If we separate the types, then I fear that will break the compatibility benefits of this approach. The problems Michael laid out with our current ABI are a scalability problem for potentially all code, so I think it's worth trying to fix the ABI unilaterally here. We could alternatively add attributes to let you specify whether you want the tuple-splitting ABI or not for arguments, in order to maintain compatibility with existing libraries.

Jumhyn · June 1, 2021, 4:00pm

Some sort of shorthand like this seems useful and well-motivated by the proposal! Would be nice to see those long homogenous lists get compressed, especially if it can be done in a way that is forward-compatible with things like variadic generics, etc.

Bikeshedding the syntax

I agree with others who have mentioned that x seems like the wrong choice of spelling for this 'operator'—among the other reasons already mentioned, not every monospace font has a glyph for x which appears visually similar to the unicode times symbol (U+00D7).

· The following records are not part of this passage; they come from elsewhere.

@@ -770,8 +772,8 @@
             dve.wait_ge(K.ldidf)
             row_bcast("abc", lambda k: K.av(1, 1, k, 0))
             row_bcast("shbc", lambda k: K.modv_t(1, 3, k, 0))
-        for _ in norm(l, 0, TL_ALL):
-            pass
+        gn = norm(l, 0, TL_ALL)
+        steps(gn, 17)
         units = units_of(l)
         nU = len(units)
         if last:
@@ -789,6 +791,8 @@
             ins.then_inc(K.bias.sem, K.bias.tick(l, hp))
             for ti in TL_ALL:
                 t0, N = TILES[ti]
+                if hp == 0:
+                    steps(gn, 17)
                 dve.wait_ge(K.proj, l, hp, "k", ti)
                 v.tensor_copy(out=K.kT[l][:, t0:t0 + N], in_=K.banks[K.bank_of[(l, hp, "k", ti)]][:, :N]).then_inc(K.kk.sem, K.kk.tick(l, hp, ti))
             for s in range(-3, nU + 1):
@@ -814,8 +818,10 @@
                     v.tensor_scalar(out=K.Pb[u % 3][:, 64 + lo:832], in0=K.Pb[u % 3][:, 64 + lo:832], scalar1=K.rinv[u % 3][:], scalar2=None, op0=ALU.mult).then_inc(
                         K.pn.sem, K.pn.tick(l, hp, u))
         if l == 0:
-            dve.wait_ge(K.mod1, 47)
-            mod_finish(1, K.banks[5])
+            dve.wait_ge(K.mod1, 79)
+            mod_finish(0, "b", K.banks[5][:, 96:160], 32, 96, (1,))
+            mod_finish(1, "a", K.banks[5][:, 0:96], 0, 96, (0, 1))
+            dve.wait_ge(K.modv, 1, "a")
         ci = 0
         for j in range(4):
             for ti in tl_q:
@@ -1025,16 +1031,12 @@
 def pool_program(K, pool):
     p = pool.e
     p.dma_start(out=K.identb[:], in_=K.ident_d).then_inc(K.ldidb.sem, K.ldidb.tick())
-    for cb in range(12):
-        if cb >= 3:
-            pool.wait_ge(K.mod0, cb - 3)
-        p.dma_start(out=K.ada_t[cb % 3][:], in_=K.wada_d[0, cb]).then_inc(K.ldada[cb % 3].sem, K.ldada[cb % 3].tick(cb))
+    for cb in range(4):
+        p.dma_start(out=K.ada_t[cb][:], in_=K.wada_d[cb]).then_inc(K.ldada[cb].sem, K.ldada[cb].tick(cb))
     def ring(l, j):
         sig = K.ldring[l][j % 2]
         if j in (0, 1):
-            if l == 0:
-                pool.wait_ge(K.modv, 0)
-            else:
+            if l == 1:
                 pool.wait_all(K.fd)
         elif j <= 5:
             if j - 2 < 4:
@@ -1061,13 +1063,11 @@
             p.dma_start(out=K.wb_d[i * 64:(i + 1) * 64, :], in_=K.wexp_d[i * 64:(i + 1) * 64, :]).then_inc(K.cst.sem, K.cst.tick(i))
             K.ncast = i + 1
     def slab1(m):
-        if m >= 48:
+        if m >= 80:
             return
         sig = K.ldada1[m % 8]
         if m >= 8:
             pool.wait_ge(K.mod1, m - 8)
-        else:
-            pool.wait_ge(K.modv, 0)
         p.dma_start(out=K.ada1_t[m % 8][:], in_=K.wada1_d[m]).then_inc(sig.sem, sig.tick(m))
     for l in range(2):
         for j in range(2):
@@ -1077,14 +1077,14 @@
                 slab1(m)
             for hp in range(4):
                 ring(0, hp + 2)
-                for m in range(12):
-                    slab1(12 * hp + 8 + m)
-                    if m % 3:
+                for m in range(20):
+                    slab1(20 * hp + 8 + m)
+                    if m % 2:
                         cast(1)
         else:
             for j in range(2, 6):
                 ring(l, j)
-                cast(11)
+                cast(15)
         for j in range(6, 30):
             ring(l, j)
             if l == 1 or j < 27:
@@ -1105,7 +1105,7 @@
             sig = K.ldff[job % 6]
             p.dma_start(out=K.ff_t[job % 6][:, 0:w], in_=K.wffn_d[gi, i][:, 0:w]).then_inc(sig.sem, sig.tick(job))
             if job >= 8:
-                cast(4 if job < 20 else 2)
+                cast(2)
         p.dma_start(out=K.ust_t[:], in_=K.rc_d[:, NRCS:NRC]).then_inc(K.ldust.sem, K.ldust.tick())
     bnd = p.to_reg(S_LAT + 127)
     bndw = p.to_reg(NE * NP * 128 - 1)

E.g., the Courier family (which is used on the LLVM doc pages, even) applies a serif to the x glyph which IMO makes the syntax look kind of silly compared to another option like *.

Screen Shot 2021-06-01 at 11.43.41 AM

David_Catmull · June 1, 2021, 4:16pm

Too bad × isn't easier to type. Maybe it should auto-complete when you type a number after (

Nobody1707 · June 1, 2021, 7:07pm

I'm starting to understand why Rust uses [T; N] for this. Especially since having the dimensions after the size makes it easy to extend the syntax to multi-dimensional arrays: [T; N, M]

Ben_Cohen · June 1, 2021, 7:28pm

my (possibly unachievable) dream is that this not be something specific to ArraySlice... that any MutableCollection that uses the default Slice ( as Deque does) gets the ability to do COW-avoiding mutating divide and conquer. So in that sense I'd rather not do something funky like make SubSequence = ArraySlice for this particular type. I can see how it might be more pragmatic though, even if its implicitly admitting defeat on the wider goal.

Michael_Gottesman · June 1, 2021, 7:41pm

I agree with you BenC here. I think we should go with the simple default.

Michael_Gottesman · June 3, 2021, 9:40pm

FYI, I am going to take in all of the feedback here and incorporate it into a 2nd pitch of a similar form. I am also going to talk more about the ABI break options.

Michael_Gottesman · June 3, 2021, 10:11pm

When I do that I am going to ask the moderators to close this thread and to post a link to the second pitch thread.